**The task**
Each line below from the one containing "4. Are the t1" through the one containing "5. Does scratch" should be output exactly as it stands, and no other line should appear.

**Material provided**

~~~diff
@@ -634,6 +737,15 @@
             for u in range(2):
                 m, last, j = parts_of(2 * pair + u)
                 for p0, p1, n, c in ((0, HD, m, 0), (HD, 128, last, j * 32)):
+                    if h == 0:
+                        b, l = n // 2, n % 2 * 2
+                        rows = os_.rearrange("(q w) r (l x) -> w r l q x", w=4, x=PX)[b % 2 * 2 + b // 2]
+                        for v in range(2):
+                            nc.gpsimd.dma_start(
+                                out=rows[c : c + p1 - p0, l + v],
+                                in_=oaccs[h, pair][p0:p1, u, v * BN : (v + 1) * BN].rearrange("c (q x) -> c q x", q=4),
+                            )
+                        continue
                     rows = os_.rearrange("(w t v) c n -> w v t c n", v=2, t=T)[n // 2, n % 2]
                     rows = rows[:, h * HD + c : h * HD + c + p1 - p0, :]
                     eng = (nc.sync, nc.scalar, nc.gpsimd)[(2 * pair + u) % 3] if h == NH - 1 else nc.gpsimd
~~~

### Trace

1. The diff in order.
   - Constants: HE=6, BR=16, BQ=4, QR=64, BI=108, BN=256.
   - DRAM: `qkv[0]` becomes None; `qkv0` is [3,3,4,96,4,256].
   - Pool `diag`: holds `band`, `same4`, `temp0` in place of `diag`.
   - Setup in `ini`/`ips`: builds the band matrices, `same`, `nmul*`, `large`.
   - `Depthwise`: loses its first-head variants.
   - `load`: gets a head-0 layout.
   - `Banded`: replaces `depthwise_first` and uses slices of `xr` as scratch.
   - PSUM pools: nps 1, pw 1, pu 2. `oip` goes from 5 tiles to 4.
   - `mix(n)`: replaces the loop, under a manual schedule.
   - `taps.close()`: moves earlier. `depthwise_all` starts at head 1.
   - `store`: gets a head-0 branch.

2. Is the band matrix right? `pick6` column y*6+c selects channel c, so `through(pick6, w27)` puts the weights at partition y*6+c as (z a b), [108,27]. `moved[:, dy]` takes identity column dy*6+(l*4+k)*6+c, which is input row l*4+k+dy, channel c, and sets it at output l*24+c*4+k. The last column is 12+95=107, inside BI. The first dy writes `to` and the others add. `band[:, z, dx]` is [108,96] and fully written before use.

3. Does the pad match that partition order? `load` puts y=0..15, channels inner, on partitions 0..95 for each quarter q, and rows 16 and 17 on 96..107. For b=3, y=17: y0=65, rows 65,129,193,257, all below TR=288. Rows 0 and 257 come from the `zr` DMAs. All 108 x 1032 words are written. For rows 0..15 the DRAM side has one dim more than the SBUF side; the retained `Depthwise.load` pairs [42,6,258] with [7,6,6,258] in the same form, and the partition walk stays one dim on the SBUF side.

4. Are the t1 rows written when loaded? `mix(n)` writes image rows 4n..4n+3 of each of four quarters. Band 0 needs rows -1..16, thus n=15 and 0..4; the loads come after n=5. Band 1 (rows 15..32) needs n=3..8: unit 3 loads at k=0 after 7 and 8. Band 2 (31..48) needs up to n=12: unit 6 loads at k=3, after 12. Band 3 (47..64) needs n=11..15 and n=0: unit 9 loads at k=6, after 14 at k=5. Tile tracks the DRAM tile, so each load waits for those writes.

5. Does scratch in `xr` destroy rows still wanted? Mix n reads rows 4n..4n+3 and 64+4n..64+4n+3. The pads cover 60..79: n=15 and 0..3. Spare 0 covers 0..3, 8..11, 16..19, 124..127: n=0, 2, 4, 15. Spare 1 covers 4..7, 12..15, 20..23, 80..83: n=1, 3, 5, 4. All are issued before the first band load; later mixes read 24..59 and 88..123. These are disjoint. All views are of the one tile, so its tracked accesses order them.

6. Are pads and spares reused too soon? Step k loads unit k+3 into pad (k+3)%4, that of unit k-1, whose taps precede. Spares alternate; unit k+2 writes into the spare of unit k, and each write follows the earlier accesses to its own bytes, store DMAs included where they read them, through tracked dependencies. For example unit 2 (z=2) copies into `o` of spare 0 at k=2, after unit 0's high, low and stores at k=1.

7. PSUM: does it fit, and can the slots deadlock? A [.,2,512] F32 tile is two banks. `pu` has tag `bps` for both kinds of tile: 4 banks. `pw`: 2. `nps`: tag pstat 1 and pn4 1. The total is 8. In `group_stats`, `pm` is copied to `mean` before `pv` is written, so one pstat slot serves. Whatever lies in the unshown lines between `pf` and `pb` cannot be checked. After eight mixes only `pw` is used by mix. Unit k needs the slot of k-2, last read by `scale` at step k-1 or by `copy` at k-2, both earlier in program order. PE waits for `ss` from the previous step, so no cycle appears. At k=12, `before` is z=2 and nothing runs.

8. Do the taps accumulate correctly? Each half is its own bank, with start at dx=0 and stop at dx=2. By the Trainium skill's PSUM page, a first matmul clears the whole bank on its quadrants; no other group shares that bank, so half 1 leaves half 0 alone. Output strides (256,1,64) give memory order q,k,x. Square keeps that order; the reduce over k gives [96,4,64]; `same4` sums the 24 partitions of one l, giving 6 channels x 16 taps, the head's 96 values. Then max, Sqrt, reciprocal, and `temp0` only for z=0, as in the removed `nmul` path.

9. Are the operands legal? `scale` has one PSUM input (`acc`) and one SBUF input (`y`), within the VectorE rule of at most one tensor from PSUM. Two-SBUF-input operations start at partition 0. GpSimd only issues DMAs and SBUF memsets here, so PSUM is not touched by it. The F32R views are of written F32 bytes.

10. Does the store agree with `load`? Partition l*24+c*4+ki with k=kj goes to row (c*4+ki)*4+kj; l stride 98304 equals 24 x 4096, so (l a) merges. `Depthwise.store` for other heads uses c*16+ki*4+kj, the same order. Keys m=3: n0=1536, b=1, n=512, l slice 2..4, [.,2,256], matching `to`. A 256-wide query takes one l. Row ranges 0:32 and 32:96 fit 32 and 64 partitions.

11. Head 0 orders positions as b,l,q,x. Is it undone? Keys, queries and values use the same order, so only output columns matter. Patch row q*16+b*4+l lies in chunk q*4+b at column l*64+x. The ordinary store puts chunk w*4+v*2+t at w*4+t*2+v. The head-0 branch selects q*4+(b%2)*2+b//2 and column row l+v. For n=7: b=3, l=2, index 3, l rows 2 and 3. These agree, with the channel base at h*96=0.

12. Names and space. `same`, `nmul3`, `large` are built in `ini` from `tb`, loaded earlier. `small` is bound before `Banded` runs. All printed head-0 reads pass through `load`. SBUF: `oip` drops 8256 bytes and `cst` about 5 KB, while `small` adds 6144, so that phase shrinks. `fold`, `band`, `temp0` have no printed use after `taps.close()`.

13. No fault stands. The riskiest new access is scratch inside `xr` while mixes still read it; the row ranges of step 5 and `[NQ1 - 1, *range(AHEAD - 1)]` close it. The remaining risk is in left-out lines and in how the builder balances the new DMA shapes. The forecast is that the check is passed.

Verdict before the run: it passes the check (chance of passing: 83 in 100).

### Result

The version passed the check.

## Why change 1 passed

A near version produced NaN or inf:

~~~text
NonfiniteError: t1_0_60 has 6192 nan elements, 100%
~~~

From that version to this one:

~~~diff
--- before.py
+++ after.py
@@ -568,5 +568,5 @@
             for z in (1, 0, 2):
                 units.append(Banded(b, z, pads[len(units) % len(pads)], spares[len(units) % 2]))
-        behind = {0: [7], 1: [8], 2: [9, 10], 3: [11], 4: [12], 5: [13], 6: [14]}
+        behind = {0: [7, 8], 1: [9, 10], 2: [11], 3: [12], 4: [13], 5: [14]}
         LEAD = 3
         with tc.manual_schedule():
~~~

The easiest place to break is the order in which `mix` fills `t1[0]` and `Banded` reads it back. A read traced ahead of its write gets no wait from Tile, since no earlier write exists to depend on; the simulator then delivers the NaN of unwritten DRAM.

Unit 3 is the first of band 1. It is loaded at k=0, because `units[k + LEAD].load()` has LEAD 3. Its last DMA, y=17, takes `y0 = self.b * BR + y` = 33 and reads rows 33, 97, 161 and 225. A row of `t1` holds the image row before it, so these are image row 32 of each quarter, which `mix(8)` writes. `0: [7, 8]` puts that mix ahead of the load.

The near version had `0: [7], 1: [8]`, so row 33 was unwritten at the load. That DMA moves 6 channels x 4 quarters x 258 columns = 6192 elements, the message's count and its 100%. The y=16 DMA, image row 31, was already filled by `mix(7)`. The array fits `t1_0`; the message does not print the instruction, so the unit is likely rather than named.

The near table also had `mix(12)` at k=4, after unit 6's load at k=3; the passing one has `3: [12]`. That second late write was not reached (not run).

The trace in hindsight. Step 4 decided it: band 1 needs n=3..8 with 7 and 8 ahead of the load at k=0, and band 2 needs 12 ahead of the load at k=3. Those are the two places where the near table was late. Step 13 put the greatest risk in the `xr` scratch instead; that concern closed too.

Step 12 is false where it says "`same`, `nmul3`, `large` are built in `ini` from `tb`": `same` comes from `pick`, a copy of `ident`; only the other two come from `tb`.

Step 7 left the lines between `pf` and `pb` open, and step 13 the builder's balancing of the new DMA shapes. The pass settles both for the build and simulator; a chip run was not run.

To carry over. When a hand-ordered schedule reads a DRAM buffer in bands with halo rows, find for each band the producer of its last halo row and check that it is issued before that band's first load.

**Exercise result**
4. Are the t1 rows written when loaded? `mix(n)` writes image rows 4n..4n+3 of each of four quarters. Band 0 needs rows -1..16, thus n=15 and 0..4; the loads come after n=5. Band 1 (rows 15..32) needs n=3..8: unit 3 loads at k=0 after 7 and 8. Band 2 (31..48) needs up to n=12: unit 6 loads at k=3, after 12. Band 3 (47..64) needs n=11..15 and n=0: unit 9 loads at k=6, after 14 at k=5. Tile tracks the DRAM tile, so each load waits for those writes.

5. Does scratch in `xr` destroy rows still wanted? Mix n reads rows 4n..4n+3 and 64+4n..64+4n+3. The pads cover 60..79: n=15 and 0..3. Spare 0 covers 0..3, 8..11, 16..19, 124..127: n=0, 2, 4, 15. Spare 1 covers 4..7, 12..15, 20..23, 80..83: n=1, 3, 5, 4. All are issued before the first band load; later mixes read 24..59 and 88..123. These are disjoint. All views are of the one tile, so its tracked accesses order them.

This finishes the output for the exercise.